That'll make the spring training experience so much better, and will absolutely change my opinion of going to games at Ho Ho Kam.

35 days till the first spring game...

:: posted by Al at 7:48 PM [+] ::
...
:: Monday, January 26, 2004 ::
Theater Review: "Hairspray"

As part of a fundraising event for my kids' school (and that gave me the opportunity, at the lunch that occurred before the show, to see Rachel dancing with the other kids, something she usually does not do), we all hied down to the Ford Center yesterday to see this high-energy, fun show that is in Chicago for only a short time (till February 15).

It's not the greatest Broadway show ever, in terms of impact, but the dancing and the songs are so infectious, you can't help but enjoy it.

It's yet another film ("The Producers" also being one) that you'd never have thought would be adaptable to the stage, but they did it, and did it well. Harvey Fierstein made the role of Edna famous on Broadway, but he is not in the touring company.

They made a very wise choice, at least for the Chicago audience, by choosing Bruce Vilanch, a Chicago native and long-time comedy writer (he's written the Oscar TV show for many years, among others) to play this role. He's terrific, as is 19-year-old Carly Jibson, who plays Tracy Turnblad, a Baltimore teenager in 1962 whose only ambition, at first, is to appear on a local TV show to dance, like all the "cool kids".
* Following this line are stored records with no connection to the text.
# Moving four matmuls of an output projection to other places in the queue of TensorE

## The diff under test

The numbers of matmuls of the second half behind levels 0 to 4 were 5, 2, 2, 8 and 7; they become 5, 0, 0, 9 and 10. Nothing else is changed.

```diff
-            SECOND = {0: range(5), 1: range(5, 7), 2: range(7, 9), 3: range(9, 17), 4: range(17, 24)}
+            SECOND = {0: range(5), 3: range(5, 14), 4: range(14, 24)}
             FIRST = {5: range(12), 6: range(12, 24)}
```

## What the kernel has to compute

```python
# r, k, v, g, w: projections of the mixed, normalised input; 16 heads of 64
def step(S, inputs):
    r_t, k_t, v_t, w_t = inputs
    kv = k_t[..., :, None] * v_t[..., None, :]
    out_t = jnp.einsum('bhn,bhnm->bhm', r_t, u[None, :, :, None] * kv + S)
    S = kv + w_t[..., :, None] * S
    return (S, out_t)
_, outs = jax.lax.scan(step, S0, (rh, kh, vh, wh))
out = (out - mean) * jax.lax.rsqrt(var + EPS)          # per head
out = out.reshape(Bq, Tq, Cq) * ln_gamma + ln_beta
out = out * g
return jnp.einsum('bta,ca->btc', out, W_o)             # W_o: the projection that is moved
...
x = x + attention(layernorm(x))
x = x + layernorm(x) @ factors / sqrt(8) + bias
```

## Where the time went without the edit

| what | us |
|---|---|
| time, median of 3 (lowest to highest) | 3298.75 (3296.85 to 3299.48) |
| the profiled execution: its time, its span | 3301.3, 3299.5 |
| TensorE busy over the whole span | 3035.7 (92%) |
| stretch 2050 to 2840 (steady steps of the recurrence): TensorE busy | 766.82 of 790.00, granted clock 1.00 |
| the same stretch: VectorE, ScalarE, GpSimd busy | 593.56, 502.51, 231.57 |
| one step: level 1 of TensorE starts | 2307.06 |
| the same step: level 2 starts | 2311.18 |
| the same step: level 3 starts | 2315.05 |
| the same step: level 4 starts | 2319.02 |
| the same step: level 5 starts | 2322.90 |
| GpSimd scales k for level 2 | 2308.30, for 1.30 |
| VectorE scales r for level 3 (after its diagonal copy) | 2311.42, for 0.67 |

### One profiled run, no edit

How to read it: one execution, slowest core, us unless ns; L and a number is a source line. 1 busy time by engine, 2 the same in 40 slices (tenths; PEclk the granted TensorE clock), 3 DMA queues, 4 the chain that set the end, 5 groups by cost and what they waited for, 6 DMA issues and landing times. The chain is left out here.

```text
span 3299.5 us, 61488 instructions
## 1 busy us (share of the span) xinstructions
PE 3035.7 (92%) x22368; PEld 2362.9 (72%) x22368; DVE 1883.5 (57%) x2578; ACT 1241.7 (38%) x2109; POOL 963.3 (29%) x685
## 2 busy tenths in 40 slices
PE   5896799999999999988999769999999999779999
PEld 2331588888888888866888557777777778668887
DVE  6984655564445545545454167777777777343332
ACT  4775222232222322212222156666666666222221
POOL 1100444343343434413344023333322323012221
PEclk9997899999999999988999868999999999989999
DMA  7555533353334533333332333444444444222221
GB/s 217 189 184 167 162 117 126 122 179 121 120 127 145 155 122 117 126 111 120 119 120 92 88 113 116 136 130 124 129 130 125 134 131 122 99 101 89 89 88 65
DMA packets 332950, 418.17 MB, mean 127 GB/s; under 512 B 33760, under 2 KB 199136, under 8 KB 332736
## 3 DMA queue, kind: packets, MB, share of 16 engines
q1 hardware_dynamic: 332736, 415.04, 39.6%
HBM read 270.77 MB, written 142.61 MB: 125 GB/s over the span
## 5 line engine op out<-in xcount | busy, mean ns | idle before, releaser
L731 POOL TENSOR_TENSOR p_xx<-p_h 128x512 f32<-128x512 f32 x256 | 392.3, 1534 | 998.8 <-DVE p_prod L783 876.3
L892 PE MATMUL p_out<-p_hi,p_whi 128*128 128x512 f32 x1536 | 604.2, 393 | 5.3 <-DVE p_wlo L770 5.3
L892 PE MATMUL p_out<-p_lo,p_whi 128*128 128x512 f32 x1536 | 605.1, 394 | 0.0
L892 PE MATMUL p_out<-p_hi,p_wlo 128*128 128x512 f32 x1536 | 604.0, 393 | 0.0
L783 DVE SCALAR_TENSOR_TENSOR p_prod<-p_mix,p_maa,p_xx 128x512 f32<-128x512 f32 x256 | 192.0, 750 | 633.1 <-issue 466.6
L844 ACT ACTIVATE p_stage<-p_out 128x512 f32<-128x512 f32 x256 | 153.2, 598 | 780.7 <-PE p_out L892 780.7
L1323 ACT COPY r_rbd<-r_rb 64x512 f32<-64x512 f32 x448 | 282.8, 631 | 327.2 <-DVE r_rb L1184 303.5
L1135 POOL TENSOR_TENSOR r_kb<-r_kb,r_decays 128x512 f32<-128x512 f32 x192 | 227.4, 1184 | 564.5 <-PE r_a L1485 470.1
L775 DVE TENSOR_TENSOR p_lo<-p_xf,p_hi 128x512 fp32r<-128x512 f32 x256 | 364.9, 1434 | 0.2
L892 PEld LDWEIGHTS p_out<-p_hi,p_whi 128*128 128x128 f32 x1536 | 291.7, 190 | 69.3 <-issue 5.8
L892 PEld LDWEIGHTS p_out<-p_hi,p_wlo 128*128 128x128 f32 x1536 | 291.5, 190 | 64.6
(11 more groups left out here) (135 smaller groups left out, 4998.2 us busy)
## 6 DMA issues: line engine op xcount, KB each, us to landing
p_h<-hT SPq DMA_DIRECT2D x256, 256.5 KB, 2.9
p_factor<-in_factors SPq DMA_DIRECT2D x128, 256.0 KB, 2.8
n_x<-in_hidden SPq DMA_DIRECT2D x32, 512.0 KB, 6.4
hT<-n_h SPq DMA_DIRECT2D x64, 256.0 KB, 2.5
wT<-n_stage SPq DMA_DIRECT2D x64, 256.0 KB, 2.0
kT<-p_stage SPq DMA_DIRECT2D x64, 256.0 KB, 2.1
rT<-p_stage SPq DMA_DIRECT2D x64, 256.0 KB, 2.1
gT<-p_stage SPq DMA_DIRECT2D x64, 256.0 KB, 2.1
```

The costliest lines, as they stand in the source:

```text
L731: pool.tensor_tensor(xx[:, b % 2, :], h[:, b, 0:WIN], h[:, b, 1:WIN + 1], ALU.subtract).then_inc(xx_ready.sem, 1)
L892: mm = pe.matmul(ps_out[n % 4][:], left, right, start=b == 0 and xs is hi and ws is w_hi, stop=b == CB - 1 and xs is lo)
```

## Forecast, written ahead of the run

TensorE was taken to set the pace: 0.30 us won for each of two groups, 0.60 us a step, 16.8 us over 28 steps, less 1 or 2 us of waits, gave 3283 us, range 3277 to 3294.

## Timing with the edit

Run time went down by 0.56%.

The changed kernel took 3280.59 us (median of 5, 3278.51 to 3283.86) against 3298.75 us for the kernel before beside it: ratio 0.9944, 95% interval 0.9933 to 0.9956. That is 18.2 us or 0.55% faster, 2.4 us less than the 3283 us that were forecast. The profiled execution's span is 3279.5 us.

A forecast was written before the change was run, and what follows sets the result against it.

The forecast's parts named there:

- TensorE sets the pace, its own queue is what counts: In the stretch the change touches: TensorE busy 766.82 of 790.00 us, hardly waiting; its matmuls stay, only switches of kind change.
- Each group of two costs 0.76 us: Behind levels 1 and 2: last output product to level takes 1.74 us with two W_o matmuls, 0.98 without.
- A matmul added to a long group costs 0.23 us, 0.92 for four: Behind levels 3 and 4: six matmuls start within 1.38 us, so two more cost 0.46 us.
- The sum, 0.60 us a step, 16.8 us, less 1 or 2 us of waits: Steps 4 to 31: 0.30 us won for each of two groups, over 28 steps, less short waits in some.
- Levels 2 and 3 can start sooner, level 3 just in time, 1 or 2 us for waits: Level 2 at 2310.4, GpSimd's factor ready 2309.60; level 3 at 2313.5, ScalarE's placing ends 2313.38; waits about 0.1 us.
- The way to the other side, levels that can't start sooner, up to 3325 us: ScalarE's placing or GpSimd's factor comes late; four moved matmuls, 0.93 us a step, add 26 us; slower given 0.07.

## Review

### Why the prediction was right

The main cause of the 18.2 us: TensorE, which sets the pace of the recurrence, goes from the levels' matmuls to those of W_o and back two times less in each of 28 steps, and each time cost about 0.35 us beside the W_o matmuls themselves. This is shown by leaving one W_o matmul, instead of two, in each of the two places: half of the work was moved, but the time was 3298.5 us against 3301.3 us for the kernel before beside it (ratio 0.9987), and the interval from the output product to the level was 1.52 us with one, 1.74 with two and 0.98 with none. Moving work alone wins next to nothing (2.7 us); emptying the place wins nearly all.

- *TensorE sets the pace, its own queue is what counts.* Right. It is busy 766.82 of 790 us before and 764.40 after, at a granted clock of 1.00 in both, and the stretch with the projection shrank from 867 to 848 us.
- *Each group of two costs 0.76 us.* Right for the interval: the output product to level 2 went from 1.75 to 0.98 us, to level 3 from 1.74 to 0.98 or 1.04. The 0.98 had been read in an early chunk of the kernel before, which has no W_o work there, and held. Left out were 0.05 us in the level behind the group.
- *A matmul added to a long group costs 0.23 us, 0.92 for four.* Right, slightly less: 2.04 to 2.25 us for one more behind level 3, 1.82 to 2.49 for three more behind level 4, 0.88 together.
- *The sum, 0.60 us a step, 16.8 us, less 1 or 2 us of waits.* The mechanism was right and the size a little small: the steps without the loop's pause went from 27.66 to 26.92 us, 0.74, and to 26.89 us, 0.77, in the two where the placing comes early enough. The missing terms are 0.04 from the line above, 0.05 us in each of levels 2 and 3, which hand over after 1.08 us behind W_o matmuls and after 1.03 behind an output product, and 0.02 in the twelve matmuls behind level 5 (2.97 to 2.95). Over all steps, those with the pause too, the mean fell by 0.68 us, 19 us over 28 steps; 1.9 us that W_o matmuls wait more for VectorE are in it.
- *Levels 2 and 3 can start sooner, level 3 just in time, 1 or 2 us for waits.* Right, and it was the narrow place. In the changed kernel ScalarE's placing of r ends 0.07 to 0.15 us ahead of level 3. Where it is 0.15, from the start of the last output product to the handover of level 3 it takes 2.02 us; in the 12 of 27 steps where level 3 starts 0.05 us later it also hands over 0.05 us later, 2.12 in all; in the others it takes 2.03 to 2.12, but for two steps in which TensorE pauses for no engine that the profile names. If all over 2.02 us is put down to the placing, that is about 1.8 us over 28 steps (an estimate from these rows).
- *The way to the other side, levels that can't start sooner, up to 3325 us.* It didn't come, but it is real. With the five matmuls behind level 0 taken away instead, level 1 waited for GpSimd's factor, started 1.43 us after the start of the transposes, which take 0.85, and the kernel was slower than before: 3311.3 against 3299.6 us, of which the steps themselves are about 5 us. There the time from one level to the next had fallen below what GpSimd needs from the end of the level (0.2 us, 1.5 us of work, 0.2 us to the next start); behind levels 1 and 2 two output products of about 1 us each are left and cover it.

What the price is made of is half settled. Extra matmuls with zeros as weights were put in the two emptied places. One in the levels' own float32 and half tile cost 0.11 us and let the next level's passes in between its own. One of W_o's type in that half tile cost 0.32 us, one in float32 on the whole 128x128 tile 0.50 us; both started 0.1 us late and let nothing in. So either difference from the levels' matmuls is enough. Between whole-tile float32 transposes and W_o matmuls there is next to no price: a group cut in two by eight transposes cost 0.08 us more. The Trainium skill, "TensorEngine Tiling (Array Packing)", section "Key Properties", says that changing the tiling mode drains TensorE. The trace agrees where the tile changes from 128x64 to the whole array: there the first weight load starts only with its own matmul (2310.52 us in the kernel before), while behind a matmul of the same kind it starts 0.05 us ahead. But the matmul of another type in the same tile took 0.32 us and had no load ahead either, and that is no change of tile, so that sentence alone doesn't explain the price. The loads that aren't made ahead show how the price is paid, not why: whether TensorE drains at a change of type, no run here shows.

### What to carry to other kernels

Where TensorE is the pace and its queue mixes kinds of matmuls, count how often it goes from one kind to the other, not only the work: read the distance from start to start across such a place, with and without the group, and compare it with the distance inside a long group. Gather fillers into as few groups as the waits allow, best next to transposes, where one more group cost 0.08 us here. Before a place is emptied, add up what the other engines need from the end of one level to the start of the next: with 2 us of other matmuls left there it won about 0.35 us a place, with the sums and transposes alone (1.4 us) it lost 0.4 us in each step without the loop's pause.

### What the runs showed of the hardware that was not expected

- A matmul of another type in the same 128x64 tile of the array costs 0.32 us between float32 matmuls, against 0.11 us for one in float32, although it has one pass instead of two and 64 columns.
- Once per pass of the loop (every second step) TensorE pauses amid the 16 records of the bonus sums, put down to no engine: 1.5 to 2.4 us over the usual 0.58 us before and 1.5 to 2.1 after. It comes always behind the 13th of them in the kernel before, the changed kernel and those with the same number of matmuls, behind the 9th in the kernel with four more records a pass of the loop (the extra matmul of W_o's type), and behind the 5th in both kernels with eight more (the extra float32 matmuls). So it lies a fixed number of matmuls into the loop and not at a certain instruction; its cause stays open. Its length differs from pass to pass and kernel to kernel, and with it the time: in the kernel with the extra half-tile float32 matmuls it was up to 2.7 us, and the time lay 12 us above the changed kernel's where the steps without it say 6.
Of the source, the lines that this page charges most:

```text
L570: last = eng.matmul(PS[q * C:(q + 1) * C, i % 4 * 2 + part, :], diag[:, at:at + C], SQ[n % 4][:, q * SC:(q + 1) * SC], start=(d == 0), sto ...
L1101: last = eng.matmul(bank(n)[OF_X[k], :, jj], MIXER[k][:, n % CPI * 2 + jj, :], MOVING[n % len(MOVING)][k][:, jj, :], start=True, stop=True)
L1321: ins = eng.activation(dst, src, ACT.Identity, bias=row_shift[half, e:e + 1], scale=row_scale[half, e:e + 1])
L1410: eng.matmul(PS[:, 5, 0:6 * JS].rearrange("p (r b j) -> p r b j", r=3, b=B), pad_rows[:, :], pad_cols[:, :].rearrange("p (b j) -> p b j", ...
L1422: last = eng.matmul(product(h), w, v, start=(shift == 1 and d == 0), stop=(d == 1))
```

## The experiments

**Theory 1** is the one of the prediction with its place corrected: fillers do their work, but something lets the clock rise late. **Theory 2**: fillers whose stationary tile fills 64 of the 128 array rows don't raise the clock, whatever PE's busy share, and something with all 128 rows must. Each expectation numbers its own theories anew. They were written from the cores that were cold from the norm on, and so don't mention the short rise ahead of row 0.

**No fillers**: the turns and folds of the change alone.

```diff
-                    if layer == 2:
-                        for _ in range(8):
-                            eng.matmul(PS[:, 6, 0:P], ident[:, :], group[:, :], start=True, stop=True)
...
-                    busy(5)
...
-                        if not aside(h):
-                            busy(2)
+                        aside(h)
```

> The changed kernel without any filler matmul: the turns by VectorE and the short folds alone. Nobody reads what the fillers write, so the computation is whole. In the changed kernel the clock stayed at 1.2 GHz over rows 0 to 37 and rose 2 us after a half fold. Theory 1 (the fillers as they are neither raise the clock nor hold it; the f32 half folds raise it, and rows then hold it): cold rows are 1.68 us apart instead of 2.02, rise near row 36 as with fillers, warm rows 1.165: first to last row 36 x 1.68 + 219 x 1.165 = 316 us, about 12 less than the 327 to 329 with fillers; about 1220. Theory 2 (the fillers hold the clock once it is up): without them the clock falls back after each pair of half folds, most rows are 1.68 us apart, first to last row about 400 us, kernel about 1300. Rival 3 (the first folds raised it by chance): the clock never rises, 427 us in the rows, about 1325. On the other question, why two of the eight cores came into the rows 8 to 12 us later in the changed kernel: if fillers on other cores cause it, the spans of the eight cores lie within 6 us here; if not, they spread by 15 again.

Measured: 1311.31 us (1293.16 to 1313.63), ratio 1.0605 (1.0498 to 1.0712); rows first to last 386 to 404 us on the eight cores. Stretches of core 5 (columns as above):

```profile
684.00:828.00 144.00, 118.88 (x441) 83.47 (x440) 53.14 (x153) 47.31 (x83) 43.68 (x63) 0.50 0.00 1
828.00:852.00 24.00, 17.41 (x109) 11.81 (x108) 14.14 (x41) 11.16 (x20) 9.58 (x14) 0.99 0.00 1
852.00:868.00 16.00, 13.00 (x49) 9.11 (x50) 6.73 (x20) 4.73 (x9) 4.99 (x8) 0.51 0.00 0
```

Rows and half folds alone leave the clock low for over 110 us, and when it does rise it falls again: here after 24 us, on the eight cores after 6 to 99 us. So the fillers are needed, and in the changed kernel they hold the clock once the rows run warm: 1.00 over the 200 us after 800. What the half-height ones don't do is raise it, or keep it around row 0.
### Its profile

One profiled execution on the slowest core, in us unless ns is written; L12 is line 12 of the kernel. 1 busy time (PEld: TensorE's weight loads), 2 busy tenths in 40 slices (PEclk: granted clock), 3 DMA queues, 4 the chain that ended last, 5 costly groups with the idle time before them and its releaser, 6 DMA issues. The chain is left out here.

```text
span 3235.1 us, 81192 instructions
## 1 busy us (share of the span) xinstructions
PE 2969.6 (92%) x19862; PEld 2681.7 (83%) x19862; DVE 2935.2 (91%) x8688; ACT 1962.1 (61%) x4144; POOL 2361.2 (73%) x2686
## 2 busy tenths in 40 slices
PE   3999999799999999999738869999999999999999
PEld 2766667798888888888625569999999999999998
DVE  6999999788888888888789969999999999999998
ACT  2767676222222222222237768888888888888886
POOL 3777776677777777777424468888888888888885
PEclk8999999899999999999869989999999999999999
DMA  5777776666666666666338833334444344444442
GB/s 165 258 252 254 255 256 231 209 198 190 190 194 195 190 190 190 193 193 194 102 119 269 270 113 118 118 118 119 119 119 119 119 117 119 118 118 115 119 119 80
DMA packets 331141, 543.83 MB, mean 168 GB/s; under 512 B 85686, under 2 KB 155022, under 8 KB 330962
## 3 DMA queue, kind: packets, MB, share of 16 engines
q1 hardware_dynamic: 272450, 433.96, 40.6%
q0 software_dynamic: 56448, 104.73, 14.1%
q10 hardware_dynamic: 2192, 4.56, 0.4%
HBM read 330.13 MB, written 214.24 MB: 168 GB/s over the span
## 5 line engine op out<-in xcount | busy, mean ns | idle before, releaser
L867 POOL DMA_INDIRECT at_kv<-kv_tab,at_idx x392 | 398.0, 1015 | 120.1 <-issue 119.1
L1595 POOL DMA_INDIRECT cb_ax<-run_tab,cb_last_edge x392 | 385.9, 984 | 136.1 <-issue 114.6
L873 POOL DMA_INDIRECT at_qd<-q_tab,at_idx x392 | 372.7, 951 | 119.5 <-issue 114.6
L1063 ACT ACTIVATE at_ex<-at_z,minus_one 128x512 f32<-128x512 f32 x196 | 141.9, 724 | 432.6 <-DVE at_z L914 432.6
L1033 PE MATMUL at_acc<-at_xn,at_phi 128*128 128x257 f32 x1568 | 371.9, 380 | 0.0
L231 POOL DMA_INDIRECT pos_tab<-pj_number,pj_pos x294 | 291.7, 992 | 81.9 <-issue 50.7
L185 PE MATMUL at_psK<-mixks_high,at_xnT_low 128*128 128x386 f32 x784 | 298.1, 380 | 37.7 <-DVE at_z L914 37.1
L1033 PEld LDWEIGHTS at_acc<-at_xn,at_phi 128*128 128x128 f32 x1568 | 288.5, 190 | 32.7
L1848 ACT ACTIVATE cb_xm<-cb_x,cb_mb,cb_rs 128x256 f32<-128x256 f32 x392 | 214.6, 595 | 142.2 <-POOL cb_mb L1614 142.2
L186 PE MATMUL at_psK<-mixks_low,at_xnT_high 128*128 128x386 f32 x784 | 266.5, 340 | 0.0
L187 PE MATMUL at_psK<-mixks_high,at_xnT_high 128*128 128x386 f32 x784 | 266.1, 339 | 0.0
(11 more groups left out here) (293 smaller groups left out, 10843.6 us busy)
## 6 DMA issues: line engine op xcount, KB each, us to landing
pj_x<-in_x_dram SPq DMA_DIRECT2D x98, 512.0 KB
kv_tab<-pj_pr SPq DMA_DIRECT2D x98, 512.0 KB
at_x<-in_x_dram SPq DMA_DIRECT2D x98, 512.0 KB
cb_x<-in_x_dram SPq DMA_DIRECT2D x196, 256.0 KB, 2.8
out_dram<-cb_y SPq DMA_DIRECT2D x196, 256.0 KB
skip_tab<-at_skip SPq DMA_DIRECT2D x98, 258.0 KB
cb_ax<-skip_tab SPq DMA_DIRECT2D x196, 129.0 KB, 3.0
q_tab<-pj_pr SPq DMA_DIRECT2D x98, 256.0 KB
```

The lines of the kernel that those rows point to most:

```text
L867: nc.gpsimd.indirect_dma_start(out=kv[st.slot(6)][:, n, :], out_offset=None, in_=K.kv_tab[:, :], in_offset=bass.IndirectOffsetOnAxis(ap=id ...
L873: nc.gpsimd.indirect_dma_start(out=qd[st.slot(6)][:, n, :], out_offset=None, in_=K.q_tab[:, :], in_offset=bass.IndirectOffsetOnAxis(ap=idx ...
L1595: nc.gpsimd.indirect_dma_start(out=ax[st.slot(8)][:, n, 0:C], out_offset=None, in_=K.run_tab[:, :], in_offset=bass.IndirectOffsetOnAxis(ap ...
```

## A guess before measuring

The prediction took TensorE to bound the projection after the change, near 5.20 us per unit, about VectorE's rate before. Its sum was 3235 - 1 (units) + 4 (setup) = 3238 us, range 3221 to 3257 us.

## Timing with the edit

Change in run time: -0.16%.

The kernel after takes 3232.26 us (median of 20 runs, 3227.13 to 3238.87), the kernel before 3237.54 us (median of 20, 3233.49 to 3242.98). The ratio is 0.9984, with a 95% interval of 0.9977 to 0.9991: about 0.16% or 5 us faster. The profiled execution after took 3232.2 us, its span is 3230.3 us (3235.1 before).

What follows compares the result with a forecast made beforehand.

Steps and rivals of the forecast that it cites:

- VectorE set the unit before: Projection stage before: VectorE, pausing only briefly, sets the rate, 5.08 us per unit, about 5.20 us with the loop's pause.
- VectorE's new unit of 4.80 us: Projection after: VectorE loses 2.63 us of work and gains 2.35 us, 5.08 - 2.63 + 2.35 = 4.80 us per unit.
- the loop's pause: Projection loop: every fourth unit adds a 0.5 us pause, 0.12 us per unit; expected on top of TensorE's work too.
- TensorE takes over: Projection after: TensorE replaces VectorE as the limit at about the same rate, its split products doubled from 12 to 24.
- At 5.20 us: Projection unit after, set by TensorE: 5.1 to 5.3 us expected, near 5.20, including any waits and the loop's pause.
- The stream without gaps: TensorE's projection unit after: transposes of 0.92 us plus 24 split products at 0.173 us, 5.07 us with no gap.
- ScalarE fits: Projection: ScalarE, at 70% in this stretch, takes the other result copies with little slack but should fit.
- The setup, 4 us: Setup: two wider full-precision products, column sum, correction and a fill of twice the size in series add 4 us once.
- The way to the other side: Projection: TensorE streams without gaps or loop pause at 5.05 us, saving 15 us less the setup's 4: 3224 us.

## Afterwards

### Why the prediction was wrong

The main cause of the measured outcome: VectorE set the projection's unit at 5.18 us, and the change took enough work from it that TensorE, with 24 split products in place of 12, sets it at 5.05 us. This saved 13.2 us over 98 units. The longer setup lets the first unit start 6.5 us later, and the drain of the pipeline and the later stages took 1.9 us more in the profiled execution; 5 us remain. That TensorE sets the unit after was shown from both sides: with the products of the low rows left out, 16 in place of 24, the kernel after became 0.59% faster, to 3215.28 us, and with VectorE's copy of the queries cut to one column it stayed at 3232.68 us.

But this show turns into something much more, as you see the beginnings of what is to become the protests of the 1960's, when Tracy's "competition", Amber, and her mother, who is the producer of the TV show, conspire to keep a group of young black kids off the show, even though, as Tracy says, "all we want to do is dance together."

As I said, the songs are fun and the whole show is very high-energy and staged well, with the lighting and the costumes full of bright primary colors. Many of the jokes are well over the heads of the kids who were in the audience, but they weren't "off-color", and you can easily take school-age children to this show.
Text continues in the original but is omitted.